Sentia o gelo da incerteza, o medo das descobertas, das revelações. Caminhava,
passos rápidos, outros vagarosos, oscilantes, não sabia se queria ou deixava de
querer. Seguia, sempre em frente. Não havia retorno, não havia mais volta. Se
houvesse algo, estava à frente, na próxima esquina, na próxima porta. Se
houvesse. Talvez não houvesse nada. Talvez ele não fosse nada nem ninguém.
Talvez não houvesse talvez.
Piscou,
viu-se nas ruas escuras, guiado pela brisa perfumada. Seguia um cheiro
conhecido, uma mulher, uma desconhecida de perfume similar, o mesmo perfume de
Luciana. O mesmo perfume de Daiana, inclusive. Ele nunca percebeu que ela o
amava. Nunca percebeu que, mesmo antes, ela fora apaixonada por ele.
Quando
Daiana foi embora, Luciana apareceu. Ofereceu oportunidades, uma mão amiga, um
ombro pra chorar. Queria sua proximidade, sua presença, seu calor. Queria Mauro
para si, queria uma nova vida, uma vida de felicidades. Queria tentar. O
perfume era o mesmo, copiado descaradamente, imitado na tentativa de chamar
atenção. Mauro amava aquele perfume. Não em Luciana, não naquela desconhecida.
Amava-o em Daiana, mas ela não estava mais lá. Não estava mais viva. Não mais
pertencia a ele, se um dia pertenceu.
Seguia
a estranha, um estranho o seguia. Ele não o viu, não o notou. A mulher virou
numa ruela qualquer, o escuro a engoliu, Mauro oscilou. Alguém o atingiu, o
arrastou. Ao seu lado, algo miava. Sua cabeça doía. Levantou-se, olhou ao redor,
não havia ninguém. Nas mãos, um saco de lixo, o corpo de três gatos começava a
apodrecer em seu interior.
Voltava
para casa, olhos atrás de si, nas sombras. Ele sabia que era seguido, mas não
podia evitar. Estava louco. Tentou se esconder, se proteger, alguém o
acompanhou. Fechado em sua casa, ouviu alguém bater. Resistiu, evitou escutar,
abriu quando suas forças não eram suficientes para evitar a curiosidade. Queria
que fosse Daiana, Luciana, uma prostituta qualquer, barata. Queria sexo pra
esquecer, pra seguir em frente. Abriu a porta, encontrou olhos de desaprovação.
Viu
Felipe, em frente à sua casa, naquela madrugada. Ele disse algo, Mauro não
entendeu. Queria ajuda, um abraço. Recebeu um golpe. Nas mãos do amigo, uma
faca. Mauro estava louco, descontrolado. Aquele era seu amigo de tempos. O que
ele estava fazendo? O que ele faria em resposta? A faca cortou o ar, sibilou,
traiçoeira. Mauro caiu, derrubou o agressor, tomou dele a arma e o feriu, na
altura do ombro, um corte superficial. O agressor fugiu, ameaçando, urrando no
caos. Mauro não entendia, mas esquecia.
Viu-se
ainda mais longe, antes de tudo, antes de nada. Viu-se consertando um veículo,
mas o reparo era a última de suas intenções. Queria destruí-lo. Aquele motor
levaria para longe de si a mulher que amava. Levaria para outra cidade sua
única esperança de felicidade no mundo todo. Tiraria Daiana de seus braços, do
nome em sua aliança de casamento, da certidão de nascimento de Elizabeth.

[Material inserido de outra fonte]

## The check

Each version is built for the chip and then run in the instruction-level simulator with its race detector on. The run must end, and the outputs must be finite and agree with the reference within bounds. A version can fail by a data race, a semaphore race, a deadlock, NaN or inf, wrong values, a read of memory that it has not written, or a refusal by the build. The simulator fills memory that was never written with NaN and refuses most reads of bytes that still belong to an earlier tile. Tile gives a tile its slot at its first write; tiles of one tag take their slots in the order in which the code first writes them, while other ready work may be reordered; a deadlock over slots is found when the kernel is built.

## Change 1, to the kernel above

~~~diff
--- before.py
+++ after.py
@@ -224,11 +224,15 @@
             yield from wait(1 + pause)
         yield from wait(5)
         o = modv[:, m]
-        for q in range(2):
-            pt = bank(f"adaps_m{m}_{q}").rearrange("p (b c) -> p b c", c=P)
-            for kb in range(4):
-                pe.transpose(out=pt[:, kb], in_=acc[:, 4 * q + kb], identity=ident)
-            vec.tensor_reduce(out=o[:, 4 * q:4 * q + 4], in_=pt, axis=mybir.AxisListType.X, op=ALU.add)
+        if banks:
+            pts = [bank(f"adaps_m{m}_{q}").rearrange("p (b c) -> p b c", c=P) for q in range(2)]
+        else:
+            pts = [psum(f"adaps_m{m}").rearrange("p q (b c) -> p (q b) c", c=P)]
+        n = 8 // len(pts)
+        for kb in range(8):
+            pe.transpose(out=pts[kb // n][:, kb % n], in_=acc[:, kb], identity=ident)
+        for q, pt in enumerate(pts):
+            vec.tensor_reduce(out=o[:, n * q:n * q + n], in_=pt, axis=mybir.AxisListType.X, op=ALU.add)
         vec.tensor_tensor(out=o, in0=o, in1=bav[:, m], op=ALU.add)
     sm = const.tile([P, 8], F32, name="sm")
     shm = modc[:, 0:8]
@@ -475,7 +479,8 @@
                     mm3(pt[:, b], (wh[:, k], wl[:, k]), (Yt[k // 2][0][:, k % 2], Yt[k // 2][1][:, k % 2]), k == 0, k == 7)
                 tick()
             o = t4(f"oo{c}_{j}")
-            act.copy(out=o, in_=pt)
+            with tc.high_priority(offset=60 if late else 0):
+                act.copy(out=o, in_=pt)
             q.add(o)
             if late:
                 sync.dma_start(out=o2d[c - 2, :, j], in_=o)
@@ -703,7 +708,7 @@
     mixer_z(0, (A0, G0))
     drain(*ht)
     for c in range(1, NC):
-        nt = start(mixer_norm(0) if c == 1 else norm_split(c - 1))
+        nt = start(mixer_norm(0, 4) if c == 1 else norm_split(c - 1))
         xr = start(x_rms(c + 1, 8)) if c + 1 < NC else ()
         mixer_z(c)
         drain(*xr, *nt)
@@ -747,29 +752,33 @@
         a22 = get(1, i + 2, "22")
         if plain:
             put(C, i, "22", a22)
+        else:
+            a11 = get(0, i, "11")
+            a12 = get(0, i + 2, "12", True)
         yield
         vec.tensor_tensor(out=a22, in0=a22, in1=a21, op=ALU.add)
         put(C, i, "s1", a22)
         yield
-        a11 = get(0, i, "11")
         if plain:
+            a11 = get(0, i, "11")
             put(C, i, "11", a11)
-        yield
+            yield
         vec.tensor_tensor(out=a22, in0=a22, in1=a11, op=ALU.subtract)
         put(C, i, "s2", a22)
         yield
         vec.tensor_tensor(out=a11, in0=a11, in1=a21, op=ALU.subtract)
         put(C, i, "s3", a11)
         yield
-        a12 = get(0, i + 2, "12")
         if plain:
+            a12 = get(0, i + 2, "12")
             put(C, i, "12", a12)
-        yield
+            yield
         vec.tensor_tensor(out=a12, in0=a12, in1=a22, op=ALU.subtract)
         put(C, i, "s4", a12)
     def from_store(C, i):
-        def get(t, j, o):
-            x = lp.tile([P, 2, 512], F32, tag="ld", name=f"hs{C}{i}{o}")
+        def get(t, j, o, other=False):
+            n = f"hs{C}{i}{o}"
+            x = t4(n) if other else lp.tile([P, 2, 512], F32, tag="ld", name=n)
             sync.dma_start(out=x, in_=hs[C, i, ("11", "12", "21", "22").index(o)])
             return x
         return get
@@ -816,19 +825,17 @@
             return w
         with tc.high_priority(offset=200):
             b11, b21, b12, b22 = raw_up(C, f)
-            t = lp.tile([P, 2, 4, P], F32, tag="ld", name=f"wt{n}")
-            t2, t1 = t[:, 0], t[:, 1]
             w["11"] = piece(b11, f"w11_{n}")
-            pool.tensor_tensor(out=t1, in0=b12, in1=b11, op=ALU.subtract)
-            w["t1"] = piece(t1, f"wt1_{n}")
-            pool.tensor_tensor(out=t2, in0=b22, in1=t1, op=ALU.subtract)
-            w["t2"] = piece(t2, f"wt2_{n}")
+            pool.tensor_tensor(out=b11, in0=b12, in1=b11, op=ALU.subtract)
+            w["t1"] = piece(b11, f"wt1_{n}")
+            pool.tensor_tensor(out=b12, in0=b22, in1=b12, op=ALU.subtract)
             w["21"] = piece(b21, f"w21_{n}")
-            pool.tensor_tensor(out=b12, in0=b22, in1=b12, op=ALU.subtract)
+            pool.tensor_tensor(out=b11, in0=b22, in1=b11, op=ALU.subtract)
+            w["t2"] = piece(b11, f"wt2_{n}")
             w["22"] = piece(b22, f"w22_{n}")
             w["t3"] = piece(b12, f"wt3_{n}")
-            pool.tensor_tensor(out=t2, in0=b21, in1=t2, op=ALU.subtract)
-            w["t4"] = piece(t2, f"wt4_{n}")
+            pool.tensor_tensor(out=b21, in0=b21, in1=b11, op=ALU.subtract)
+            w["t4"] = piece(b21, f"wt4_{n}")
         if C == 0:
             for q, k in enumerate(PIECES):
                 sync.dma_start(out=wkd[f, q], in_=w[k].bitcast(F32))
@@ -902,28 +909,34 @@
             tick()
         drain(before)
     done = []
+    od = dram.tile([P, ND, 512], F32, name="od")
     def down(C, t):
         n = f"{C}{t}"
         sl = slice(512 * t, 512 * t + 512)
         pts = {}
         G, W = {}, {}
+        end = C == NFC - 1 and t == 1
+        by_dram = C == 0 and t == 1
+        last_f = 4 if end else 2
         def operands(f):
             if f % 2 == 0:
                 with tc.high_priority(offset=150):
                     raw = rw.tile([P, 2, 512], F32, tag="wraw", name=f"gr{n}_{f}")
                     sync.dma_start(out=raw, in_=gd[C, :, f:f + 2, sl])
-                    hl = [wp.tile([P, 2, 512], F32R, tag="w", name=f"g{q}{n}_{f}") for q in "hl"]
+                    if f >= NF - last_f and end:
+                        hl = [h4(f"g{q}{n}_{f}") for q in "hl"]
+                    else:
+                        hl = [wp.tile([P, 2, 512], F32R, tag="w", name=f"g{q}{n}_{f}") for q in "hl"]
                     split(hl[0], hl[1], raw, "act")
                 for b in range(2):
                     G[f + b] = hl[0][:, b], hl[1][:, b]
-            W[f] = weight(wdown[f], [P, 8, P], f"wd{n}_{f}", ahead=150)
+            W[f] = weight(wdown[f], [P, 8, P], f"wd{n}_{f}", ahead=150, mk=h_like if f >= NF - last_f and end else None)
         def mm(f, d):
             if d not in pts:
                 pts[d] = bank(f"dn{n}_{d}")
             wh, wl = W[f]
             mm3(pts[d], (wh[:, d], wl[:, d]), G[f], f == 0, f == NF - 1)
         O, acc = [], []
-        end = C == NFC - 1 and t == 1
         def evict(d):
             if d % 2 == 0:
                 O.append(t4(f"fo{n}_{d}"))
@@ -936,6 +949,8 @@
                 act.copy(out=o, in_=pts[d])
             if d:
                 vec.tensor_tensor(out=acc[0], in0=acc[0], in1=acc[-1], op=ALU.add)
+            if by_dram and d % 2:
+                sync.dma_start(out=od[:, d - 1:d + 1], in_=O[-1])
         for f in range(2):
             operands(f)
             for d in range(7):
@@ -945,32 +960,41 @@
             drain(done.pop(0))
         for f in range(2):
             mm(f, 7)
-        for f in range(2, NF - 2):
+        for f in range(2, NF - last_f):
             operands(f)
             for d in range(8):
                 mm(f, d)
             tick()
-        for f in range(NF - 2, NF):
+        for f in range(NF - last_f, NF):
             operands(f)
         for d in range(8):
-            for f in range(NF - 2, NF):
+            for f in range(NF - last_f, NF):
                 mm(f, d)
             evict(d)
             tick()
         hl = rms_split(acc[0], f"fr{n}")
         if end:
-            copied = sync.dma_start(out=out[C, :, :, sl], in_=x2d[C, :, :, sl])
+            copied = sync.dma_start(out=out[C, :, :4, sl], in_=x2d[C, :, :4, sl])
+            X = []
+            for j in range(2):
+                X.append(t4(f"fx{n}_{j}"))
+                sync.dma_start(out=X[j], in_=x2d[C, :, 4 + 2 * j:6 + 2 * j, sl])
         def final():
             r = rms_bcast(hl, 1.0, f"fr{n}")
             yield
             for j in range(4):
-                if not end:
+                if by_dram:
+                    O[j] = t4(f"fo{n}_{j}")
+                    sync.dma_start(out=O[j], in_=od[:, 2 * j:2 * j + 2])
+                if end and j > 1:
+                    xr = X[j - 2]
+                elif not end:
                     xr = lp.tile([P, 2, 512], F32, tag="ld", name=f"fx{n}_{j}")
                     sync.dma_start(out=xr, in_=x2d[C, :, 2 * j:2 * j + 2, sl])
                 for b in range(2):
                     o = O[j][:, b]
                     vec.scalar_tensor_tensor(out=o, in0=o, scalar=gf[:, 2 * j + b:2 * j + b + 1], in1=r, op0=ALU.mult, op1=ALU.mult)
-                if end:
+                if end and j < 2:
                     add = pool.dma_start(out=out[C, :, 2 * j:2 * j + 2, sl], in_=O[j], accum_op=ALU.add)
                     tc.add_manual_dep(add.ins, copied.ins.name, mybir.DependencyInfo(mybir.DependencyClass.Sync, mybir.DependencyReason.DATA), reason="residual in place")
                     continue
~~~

Acabaria com sua vida. Antes disso, acabou com aquele carro, mas Daiana nunca
soube dessa sabotagem. Ela o dirigiu, acelerou, tentou fugir. A morte era
iminente.
Numa
das discussões, a loucura tomou conta de Mauro. Ele gritou, ofendeu. O novo
homem de Daiana tomou a frente, postou-se em sua defesa, levantou a voz e a
postura. Ele não era forte, não era valente, mas a amava. Ele não era
conhecido, mas seria. Agora, nas lembranças, era familiar, e Mauro se
perguntava como pudera esquecer de tudo aquilo. Felipe estava lá, ao lado de
Daiana. Felipe era o outro homem, o amante apaixonado, aquele que a tirara do
coração de Mauro.
Viu-se
admirar o estrago da morte de Daiana. Ela não seria mais sua, e isso doía.
Também não seria mais dele, de Felipe, daquele maldito outro. Não seria de ninguém. A culpa remoía, no entanto. Queimava
por dentro, doía, ardia como brasa nos pés. Felipe jurou vingança. A polícia
nunca comprovou a culpa de Mauro. Fora um acidente. Sabotagem, homicídio
doloso, nada disso sequer foi cogitado. Um acidente. Mas Felipe sabia a
verdade, e sabia que faria algo para mudar aquilo.
Mauro
se viu retornar do trabalho, cumprimentar Felipe no caminho. Agora, seu amigo.
Não se lembrava do passado, não se lembrava de sua própria história. A loucura
o corrompia, destruía seus neurônios, seus pensamentos. Cumprimentou o
companheiro de trabalho que, naquele dia, não trabalhou. Era estranho que ele
estivesse ali, próximo de sua casa. Morava em outro lado, em outro bairro. Mas
estava ali, por perto, e ele o cumprimentou, e isso era o suficiente. Depois,
sangue. Sua filha ao chão, estripada, marcada por uma faca impiedosa. A
primeira das vítimas.
Enlouquecer
fazia com que Mauro se culpasse por algo que não fizera. Felipe se aproveitou
disso. Tirou dele a filha, tirou a sanidade, tiraria ainda mais. Tirou a
esperança, o amor, a vontade. Tirou depois a própria crença, e o homem de
coragem que um dia fora Mauro não mais tinha certeza sobre sua inocência. Ele
podia ser um assassino, podia ser coisa pior. Matou crianças, ou assim pensava.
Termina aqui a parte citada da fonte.